The time of the contemporary witnesses is elapsing. We could talk to a niece of Albert we were completely unaware of before our research. She died all of a sudden right before a planned meeting in february. Nevertheless it was a thrilling experience to hear somebody say: „Uncle Albert was such a dear man! My father got him back from Dachau and he lived with us at Cologne untill he had to go to Lodz.”

The letter his younger brother Max wrote in order to espouse his dismissal is part of the Gestapo-file at the state archive of Northrhine-Westphalia. There also is kept the denazification-file of Eugen Kemper by which we get to know that the accountant from Wald not only took care of the bookkeeping but was friends with Albert as well. The NS-documentation-center of Cologne told us that there are postcards from the Ghetto that have never been delivered at the state archive of Lodz. Albert wrote several ones: to his sister at Mülheim and to his son, to friends at Cologne.

The most important document for us however is Albert Tobias‘ last letter he wrote to the camp administration. Albert got a note at the end of april 1942 saying he will be resettled to a work camp. Most of the affected people anticipated what this meant. Albert too pleaded for deferment. He argued his sons were soldiers on the battle field by that time.

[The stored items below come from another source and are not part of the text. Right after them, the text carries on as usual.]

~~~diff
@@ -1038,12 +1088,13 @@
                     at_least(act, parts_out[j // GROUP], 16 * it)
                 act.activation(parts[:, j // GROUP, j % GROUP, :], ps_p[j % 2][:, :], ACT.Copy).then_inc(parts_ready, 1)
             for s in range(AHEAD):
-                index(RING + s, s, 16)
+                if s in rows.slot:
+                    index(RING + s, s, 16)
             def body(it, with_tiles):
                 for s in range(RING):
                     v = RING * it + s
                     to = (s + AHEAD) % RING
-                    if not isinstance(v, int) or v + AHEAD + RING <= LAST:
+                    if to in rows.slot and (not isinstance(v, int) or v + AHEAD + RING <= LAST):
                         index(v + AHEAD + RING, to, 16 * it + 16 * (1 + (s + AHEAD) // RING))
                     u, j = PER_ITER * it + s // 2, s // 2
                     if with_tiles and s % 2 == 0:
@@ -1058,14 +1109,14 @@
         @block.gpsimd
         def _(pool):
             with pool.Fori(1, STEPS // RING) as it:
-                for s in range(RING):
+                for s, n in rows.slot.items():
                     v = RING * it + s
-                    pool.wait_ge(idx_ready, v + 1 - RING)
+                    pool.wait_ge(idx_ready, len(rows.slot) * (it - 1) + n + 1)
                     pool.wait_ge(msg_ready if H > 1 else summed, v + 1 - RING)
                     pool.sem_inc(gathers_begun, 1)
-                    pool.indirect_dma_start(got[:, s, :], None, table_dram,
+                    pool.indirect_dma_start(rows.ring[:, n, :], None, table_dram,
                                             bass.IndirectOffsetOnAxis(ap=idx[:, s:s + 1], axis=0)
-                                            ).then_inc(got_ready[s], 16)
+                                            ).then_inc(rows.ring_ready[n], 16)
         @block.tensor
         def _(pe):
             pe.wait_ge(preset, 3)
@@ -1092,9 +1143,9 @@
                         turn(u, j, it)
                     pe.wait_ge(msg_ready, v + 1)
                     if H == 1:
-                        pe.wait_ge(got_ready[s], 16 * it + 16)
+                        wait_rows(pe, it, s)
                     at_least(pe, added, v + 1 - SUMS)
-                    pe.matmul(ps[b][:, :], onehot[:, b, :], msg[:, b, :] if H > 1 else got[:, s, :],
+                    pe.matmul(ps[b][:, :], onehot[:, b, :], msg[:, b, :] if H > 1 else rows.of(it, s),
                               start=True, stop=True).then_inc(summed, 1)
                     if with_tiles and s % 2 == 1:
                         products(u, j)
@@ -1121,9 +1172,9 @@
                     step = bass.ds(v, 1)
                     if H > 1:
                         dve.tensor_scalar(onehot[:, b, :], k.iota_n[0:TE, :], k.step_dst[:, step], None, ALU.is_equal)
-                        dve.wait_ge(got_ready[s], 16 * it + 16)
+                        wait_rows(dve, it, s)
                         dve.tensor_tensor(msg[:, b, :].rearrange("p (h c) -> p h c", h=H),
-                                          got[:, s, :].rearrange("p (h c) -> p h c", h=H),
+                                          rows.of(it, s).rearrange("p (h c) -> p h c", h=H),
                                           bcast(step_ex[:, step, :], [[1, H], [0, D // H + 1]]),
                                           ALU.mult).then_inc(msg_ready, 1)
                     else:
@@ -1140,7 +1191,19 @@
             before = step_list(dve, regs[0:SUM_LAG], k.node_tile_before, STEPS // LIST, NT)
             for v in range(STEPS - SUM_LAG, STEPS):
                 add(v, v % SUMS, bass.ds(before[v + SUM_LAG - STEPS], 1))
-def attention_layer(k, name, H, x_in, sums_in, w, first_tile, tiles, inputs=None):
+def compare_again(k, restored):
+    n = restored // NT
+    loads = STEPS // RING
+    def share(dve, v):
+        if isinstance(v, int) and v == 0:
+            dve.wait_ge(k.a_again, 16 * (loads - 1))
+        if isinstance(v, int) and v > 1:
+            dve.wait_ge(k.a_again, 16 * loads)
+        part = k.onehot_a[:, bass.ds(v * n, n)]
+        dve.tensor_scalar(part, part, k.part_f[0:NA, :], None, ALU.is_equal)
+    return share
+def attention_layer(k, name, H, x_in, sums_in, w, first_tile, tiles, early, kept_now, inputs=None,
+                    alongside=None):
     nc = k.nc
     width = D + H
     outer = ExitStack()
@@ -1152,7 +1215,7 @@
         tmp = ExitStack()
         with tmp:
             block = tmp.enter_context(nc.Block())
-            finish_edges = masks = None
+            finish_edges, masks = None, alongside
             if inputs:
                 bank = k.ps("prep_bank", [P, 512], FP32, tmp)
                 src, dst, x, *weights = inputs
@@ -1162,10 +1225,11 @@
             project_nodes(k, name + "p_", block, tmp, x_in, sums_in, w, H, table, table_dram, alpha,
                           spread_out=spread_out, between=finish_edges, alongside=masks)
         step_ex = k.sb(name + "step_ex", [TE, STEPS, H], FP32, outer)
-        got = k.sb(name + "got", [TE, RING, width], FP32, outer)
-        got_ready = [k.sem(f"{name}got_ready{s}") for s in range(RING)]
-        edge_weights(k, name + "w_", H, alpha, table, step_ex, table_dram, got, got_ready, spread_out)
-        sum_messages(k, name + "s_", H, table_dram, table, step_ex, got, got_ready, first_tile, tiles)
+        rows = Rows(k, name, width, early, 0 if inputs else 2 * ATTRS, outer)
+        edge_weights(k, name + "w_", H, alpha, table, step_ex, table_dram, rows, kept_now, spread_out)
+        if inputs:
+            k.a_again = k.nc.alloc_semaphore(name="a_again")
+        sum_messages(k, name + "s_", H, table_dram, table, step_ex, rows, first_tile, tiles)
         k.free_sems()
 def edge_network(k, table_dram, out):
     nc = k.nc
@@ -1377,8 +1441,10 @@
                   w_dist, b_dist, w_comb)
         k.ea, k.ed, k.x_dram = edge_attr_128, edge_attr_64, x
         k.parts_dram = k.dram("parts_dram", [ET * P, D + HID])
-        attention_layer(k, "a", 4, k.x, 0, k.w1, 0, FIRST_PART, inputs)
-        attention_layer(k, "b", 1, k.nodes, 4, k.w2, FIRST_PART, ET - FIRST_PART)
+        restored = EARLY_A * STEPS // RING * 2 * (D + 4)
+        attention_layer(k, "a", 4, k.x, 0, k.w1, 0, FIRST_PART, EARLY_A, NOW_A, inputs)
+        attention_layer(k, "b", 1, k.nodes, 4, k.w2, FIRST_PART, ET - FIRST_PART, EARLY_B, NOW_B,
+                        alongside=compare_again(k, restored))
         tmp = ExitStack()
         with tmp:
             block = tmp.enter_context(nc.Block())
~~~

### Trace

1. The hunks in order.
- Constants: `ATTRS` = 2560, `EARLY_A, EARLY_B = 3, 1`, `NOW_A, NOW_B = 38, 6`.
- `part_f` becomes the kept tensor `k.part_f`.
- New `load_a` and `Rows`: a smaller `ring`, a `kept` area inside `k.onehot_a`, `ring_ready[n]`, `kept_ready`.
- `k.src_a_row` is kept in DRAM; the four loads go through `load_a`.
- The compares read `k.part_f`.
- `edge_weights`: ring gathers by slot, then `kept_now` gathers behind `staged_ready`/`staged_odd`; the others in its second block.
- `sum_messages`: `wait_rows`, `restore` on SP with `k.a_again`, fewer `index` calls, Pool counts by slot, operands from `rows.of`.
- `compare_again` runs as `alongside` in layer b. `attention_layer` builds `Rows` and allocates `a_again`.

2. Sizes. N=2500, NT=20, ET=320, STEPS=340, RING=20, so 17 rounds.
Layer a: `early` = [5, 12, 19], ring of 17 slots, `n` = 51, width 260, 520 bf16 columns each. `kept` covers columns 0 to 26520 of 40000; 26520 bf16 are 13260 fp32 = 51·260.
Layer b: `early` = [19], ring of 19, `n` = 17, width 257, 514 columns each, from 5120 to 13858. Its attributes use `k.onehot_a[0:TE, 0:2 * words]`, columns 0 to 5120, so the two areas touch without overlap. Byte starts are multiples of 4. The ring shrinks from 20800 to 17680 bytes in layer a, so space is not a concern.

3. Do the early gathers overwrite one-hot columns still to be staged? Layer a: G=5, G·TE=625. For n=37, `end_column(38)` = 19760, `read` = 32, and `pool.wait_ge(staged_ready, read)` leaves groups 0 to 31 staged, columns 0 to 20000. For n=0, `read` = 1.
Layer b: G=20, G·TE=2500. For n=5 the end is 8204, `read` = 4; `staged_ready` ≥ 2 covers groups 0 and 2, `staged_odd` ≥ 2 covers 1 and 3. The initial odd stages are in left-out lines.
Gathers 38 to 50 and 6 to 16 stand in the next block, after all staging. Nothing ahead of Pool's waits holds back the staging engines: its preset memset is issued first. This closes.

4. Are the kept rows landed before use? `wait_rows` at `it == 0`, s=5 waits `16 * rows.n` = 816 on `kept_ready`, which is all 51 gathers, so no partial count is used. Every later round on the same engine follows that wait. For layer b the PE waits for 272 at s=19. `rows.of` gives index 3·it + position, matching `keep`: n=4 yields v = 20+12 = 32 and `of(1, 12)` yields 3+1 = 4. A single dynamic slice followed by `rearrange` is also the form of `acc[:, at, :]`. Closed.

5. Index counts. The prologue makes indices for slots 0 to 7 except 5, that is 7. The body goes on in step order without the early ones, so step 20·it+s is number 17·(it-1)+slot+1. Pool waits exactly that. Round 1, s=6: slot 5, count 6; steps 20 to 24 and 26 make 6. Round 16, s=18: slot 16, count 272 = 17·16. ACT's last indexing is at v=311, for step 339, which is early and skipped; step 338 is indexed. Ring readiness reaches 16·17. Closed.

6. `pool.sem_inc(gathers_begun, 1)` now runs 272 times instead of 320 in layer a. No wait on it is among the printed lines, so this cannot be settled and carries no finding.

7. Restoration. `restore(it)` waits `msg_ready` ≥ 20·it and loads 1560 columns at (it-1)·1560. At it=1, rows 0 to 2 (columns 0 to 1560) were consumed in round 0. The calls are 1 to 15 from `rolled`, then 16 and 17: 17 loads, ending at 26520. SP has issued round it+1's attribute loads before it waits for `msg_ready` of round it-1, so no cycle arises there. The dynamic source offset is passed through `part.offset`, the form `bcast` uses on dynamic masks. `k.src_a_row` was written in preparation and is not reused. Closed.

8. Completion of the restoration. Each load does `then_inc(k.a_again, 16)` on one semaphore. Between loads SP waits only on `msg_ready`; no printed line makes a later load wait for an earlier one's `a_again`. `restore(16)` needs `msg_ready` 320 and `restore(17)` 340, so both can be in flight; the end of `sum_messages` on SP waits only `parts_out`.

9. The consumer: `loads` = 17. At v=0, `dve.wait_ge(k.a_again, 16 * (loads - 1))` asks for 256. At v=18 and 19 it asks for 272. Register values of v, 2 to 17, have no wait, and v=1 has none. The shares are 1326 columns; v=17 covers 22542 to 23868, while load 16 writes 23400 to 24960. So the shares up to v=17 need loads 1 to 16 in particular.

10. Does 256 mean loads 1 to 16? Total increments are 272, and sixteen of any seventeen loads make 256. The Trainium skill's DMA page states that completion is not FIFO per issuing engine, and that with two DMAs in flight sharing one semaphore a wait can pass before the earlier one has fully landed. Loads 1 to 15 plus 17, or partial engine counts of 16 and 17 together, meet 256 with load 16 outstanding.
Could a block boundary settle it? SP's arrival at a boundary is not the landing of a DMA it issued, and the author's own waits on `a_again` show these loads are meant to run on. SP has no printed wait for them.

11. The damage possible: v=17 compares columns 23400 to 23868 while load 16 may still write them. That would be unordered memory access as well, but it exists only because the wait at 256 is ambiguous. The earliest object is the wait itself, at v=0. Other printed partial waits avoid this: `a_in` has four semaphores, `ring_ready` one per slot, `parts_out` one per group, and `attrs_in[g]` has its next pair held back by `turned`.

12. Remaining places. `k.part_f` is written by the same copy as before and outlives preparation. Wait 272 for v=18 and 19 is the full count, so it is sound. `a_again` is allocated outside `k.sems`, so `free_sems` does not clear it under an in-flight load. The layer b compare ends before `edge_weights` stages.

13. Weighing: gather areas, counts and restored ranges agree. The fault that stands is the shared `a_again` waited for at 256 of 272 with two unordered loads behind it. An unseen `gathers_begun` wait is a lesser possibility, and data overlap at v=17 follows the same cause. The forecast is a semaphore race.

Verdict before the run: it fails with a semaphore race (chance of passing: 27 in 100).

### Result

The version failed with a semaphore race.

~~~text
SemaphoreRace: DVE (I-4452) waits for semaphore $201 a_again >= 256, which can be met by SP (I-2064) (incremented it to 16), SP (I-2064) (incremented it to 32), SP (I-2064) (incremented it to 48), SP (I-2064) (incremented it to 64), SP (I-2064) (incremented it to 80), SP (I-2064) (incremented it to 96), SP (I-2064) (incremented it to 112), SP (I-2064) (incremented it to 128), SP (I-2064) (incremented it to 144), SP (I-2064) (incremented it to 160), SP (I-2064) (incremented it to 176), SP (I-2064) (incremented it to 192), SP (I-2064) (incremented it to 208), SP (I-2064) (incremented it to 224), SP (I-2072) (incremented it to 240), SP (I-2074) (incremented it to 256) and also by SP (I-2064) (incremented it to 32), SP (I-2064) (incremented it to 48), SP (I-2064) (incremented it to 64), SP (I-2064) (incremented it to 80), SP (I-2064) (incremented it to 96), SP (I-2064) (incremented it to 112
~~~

His request was declined. On may 4, 1942 the 50 year old Albert and another 1000 ghetto-inhabitants were deported to Kulmhof/Chelmno. It was the birthday of his eldest son. Probably Albert was murdered by exhaust gases from a converted truck the next morning – exactly 70 years from today. Until may 15 there were more than 10.000 murdered at Kulmhof. It was just one of several waves of destruction.

The initial history class homework meanwhile became an expansive project about a widely ramified jewish family from the Westerwald. Many members died in Europe, some managed to emigrate and very few are still living in Germany. Almost daily there are new pieces in the puzzle found. The next step will be an article for the annual report of the Bergisch history society.